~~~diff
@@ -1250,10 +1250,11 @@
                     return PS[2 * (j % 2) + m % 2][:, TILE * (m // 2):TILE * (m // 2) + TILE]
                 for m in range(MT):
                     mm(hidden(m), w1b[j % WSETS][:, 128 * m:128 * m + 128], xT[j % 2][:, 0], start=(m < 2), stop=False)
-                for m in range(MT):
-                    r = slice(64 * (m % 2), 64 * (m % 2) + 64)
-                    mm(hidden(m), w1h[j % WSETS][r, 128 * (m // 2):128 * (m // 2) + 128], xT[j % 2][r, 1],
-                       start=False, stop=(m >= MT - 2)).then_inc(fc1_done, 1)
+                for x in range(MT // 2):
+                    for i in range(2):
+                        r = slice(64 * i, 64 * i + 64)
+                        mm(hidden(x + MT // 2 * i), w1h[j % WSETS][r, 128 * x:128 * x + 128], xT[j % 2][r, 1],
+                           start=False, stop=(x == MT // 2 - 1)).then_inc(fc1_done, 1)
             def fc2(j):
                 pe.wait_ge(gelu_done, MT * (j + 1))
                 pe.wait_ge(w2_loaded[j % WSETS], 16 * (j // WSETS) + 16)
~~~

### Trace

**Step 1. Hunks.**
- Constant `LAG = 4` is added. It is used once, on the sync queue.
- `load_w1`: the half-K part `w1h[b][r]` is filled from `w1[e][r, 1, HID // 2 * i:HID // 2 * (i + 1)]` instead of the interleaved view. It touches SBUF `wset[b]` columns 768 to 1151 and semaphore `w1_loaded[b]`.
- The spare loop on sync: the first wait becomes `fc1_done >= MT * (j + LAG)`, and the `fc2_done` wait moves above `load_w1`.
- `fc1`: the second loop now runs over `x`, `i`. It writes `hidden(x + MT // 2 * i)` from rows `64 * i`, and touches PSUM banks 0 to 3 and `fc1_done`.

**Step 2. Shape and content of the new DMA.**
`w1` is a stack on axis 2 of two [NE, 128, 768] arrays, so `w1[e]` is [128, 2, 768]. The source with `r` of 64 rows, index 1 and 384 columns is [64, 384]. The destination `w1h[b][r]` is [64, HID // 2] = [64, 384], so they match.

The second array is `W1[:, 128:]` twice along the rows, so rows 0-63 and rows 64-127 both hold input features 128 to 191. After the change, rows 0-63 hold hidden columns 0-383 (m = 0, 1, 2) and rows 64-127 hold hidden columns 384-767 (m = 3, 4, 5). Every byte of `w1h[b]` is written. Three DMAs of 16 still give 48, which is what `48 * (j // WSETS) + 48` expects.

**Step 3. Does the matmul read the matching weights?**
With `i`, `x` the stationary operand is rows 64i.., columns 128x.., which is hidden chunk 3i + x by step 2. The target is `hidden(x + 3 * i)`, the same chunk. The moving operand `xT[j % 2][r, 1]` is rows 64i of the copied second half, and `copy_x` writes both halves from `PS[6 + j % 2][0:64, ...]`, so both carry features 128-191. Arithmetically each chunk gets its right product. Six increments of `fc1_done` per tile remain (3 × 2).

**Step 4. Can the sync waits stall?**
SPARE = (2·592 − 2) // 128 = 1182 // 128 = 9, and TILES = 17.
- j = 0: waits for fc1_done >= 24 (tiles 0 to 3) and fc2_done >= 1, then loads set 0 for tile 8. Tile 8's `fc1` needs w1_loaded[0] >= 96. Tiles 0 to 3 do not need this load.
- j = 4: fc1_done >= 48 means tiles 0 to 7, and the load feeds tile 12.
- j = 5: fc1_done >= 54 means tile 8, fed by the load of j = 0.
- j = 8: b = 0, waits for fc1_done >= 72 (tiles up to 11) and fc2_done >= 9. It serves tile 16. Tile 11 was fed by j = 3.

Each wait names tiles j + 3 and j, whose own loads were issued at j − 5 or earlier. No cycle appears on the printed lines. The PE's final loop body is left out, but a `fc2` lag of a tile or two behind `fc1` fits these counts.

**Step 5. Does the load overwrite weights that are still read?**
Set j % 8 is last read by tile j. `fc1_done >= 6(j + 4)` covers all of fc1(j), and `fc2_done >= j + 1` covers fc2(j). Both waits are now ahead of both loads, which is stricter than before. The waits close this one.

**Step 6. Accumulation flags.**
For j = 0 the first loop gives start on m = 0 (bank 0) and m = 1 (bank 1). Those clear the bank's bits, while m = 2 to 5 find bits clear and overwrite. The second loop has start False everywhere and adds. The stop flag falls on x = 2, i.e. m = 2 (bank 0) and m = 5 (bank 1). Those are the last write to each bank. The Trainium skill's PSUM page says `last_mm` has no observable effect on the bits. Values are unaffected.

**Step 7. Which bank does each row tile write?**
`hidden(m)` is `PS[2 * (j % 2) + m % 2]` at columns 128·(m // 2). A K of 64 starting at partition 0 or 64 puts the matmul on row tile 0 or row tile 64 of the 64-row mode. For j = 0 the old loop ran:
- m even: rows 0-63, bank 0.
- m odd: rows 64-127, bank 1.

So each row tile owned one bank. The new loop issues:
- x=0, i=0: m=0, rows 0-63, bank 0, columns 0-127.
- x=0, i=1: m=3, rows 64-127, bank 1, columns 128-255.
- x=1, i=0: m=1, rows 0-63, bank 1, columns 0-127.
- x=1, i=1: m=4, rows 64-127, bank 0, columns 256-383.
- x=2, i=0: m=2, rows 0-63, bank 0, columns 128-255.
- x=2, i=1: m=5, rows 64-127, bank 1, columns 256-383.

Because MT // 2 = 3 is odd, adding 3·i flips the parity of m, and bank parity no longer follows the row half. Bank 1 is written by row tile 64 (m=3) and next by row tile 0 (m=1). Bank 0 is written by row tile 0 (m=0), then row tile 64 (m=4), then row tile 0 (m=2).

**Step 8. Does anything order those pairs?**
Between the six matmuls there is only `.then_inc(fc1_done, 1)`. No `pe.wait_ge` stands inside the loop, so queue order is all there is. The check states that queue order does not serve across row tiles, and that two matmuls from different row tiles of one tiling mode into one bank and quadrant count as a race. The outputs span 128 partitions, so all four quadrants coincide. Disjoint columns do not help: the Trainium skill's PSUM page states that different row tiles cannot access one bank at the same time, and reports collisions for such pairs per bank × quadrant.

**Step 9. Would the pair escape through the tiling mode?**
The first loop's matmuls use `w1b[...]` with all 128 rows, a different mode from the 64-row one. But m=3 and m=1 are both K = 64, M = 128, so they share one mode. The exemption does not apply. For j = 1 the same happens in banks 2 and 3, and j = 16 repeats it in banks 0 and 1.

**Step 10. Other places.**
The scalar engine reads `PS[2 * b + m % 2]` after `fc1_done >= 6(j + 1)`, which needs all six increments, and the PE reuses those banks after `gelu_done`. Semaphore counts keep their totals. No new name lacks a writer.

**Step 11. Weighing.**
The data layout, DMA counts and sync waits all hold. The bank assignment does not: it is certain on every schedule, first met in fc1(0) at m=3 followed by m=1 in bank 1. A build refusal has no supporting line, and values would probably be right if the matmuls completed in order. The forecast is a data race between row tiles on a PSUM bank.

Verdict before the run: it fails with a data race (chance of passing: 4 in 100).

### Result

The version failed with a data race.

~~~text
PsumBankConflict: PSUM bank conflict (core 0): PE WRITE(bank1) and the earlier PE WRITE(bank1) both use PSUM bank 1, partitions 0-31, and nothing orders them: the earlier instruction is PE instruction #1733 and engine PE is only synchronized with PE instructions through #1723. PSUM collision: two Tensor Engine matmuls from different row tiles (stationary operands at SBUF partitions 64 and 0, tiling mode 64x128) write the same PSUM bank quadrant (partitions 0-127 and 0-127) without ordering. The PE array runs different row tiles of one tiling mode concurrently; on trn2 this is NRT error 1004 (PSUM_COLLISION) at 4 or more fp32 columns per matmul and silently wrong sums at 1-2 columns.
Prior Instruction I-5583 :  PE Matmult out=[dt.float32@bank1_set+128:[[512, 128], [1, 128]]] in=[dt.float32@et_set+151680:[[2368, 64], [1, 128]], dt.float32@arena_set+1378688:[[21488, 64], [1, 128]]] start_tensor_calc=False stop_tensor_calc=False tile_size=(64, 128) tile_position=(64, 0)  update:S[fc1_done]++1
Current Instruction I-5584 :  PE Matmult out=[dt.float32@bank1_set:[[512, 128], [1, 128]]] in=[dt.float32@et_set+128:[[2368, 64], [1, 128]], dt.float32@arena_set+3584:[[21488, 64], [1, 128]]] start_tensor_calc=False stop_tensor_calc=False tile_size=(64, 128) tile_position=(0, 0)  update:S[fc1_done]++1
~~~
::::::
Task details: Send back exactly the lines from the line with "Prior Instruction I-5583" through the end of the records.

Output for this exercise:
Prior Instruction I-5583 :  PE Matmult out=[dt.float32@bank1_set+128:[[512, 128], [1, 128]]] in=[dt.float32@et_set+151680:[[2368, 64], [1, 128]], dt.float32@arena_set+1378688:[[21488, 64], [1, 128]]] start_tensor_calc=False stop_tensor_calc=False tile_size=(64, 128) tile_position=(64, 0)  update:S[fc1_done]++1
Current Instruction I-5584 :  PE Matmult out=[dt.float32@bank1_set:[[512, 128], [1, 128]]] in=[dt.float32@et_set+128:[[2368, 64], [1, 128]], dt.float32@arena_set+3584:[[21488, 64], [1, 128]]] start_tensor_calc=False stop_tensor_calc=False tile_size=(64, 128) tile_position=(0, 0)  update:S[fc1_done]++1
~~~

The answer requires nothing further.